Udowodniono, że czytanie ćwiczy mózg

12 września 2012


Grupa badaczy z Uniwersytetu Stanforda przy wykorzystaniu rezonansu magnetycznego odkryła, że czytanie literatury dostarcza „prawdziwie wartościowych ćwiczeń dla ludzkiego mózgu”.

Eksperci z dziedziny neurobiologii, radiologowie i uczeni humaniści postanowili współpracować razem przy innowacyjnym projekcie mającym odkryć zależność pomiędzy czytaniem a skupianiem i rozpraszaniem uwagi. Korzystając z obrazowania rezonansu metodą fRMI obserwowali przebieg fal mózgowych u ochotników wybranych spośród doktorantów z katedry literatury, gdy czytali powieść Jane Austen.
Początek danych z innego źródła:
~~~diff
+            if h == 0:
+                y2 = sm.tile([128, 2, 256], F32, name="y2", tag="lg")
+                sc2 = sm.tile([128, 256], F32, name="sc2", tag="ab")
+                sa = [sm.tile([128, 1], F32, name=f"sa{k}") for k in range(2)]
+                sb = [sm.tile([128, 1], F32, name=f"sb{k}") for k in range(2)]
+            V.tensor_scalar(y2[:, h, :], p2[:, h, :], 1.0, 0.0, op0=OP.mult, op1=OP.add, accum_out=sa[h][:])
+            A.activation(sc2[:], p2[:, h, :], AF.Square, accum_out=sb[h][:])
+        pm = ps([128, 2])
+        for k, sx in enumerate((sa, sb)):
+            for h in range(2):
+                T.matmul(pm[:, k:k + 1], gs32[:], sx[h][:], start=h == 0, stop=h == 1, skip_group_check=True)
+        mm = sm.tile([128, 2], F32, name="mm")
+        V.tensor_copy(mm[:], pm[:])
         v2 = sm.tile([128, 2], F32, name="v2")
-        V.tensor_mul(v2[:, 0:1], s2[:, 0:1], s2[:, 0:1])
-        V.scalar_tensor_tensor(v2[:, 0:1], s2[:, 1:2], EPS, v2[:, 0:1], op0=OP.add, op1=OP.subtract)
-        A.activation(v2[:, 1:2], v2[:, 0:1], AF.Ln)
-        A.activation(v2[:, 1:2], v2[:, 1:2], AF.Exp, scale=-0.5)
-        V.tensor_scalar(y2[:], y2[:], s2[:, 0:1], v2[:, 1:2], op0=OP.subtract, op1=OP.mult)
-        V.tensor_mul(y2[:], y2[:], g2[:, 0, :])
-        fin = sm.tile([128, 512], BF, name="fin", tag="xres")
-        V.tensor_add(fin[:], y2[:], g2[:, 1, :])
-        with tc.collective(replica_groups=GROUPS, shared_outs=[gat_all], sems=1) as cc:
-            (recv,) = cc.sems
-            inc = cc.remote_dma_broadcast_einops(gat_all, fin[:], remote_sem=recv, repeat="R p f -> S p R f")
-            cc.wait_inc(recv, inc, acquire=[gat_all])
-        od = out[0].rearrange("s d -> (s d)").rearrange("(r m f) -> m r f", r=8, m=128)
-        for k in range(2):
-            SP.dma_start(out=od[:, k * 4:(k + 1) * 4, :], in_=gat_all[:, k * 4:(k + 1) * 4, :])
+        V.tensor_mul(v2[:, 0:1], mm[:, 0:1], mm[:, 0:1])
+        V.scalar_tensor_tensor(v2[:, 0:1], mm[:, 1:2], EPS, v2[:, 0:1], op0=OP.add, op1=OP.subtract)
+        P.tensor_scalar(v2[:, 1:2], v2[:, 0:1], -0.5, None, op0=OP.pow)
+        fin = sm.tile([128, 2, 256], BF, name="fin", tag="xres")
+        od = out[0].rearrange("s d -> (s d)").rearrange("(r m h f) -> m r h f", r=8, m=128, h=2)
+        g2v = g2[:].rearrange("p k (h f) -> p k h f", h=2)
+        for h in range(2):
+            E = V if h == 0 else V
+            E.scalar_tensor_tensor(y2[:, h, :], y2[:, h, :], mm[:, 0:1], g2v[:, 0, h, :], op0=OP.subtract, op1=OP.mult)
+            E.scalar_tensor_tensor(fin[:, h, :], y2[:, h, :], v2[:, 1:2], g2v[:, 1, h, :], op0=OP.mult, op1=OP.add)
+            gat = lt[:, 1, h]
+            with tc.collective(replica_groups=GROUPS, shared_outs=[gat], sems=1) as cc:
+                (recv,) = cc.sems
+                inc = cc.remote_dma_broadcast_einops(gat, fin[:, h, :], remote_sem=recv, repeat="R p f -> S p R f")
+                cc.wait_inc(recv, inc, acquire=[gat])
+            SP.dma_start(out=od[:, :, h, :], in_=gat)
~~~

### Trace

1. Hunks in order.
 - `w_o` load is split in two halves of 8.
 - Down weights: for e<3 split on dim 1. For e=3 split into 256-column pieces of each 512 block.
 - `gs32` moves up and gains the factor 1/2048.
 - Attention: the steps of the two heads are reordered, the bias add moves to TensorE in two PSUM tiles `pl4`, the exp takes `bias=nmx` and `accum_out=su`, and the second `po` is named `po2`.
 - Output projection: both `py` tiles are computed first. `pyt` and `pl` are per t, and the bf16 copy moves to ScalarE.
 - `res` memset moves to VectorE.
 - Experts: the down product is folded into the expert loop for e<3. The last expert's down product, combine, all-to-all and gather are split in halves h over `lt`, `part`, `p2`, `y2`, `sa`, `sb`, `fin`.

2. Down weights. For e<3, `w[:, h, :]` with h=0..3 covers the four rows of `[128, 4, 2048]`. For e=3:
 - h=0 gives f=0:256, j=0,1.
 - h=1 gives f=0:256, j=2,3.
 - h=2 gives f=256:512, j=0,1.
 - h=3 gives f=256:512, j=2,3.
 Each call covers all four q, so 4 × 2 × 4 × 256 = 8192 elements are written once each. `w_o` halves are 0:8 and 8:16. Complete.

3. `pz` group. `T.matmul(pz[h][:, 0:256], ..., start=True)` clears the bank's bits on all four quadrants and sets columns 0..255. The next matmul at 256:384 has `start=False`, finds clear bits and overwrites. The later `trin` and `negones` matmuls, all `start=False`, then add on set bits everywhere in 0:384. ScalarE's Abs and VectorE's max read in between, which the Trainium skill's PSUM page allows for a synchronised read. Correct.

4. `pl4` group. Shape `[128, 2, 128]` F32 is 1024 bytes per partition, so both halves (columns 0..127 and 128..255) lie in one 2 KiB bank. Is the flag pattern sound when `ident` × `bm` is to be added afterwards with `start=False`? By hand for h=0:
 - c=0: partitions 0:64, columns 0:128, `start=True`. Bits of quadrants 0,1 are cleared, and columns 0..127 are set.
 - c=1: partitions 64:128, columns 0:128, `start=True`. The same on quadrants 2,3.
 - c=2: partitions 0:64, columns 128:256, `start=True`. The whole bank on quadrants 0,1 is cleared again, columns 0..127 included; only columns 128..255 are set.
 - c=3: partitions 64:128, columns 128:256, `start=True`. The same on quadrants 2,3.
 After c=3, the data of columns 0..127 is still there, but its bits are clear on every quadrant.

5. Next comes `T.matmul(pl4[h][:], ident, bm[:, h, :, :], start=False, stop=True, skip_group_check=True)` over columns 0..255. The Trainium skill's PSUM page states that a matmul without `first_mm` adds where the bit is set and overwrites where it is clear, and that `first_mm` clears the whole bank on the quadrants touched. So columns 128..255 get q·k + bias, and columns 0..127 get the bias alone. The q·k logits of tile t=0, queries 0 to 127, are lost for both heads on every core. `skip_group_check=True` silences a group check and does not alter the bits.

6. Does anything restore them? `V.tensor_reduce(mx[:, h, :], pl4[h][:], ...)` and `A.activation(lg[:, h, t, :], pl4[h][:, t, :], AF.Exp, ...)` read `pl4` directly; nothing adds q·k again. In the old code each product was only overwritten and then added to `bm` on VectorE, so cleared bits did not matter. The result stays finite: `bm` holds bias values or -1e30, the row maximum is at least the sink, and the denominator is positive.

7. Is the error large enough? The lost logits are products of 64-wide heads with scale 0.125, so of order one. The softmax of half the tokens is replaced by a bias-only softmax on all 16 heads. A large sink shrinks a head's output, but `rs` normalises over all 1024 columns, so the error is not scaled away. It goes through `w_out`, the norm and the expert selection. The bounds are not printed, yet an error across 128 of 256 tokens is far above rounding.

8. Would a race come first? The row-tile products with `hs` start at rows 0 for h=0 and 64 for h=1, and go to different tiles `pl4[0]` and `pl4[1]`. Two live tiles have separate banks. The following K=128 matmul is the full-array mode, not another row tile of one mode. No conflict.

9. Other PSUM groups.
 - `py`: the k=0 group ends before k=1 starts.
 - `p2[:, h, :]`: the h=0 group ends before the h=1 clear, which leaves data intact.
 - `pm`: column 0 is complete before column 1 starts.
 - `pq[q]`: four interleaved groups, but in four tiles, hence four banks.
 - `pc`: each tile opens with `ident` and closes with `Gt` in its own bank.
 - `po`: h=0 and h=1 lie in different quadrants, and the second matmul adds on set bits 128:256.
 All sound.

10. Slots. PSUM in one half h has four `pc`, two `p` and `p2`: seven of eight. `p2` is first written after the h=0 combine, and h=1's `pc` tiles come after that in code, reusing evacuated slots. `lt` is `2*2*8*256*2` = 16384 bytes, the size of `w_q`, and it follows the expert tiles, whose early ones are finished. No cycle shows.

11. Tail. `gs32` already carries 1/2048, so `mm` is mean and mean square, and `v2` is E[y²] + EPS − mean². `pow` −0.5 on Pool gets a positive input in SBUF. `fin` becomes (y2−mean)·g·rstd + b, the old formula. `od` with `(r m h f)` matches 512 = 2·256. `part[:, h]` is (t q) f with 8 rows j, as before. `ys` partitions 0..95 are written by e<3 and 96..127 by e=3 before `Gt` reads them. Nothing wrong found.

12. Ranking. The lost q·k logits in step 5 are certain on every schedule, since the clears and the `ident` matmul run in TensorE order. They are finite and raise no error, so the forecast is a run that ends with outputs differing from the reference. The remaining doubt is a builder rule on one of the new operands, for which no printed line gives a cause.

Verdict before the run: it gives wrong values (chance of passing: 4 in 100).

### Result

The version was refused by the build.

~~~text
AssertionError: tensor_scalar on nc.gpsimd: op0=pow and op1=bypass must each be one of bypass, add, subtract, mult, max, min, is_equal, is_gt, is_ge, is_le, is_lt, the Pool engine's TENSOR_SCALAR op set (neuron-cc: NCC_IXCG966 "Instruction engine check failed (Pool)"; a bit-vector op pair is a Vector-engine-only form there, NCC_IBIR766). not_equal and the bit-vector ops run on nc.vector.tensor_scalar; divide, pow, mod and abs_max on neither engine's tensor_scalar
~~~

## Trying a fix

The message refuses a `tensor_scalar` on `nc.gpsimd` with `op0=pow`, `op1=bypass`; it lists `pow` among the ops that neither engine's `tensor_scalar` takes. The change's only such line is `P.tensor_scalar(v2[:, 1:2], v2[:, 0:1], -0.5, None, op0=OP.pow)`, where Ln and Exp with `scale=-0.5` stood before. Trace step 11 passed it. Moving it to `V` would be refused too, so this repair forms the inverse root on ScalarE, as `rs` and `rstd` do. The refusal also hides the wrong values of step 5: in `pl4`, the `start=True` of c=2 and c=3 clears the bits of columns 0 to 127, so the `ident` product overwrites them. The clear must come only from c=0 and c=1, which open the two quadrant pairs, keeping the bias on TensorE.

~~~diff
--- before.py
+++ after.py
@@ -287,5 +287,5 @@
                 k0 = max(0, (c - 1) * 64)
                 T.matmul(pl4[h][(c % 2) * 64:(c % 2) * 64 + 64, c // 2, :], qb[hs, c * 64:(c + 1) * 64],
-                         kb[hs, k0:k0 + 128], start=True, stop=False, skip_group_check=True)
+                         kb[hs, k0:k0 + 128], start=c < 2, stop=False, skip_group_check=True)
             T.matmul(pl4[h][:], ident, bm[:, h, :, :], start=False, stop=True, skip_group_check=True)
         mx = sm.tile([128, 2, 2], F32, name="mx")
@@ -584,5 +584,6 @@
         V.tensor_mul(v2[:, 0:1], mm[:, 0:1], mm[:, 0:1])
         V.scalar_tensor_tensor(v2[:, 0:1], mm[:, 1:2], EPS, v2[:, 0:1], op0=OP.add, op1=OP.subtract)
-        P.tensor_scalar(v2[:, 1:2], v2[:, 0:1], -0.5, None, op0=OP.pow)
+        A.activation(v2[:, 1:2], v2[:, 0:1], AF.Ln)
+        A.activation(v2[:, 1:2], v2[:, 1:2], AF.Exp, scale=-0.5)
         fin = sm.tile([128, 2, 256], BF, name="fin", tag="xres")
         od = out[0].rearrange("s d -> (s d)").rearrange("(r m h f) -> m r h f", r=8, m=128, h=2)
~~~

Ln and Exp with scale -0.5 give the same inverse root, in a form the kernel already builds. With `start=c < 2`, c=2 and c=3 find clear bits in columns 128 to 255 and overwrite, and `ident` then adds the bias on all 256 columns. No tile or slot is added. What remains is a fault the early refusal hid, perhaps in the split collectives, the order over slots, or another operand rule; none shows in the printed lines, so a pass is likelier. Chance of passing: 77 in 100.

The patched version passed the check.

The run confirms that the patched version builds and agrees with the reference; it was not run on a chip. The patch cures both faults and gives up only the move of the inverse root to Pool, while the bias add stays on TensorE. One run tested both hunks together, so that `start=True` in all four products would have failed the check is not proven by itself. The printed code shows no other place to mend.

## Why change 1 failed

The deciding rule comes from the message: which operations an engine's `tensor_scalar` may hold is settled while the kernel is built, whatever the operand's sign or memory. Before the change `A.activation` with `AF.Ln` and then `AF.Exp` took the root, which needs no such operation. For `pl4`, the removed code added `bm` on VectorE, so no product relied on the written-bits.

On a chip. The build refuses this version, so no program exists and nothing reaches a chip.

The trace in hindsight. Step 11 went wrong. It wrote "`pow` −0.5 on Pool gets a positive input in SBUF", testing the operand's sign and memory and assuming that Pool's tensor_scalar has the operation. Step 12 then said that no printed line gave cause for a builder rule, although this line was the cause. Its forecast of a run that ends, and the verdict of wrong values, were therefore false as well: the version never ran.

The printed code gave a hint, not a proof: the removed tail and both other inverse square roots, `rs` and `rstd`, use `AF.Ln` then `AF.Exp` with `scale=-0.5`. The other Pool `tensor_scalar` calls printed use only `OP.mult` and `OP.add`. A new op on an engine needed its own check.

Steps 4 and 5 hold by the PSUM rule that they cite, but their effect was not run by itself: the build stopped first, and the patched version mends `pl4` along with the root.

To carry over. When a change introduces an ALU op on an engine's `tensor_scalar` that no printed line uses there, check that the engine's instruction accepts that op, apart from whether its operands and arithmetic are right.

Ku zaskoczeniu uczonych, wstępne wyniki ujawniły niespodziewany wzrost przepływu krwi do zupełnie innych obszarów mózgu niż tych odpowiedzialnych za funkcje wykonawcze, które są zazwyczaj powiązane ze skupianiem uwagi na czytaniu. Natalie Philips, uczona kierująca projektem, powiedziała, że wzrost przepływu krwi podczas uważnego czytania sugeruje, iż „skupianie uwagi na tekstach literackich wymaga koordynacji wielu złożonych funkcji poznawczych”, a co za tym idzie ? „może dostarczać prawdziwie wartościowych ćwiczeń dla ludzkiego mózgu”. Co ciekawe, czytanie dla relaksu również wywoływało wzmożony przepływ krwi, ale w innych obszarach mózgu. Zdaniem Philips oznacza to, że każdy sposób czytania tworzy inne „wzory” w mózgu, które są o wiele bardziej złożone niż wtedy, gdy pracujemy lub bawimy się.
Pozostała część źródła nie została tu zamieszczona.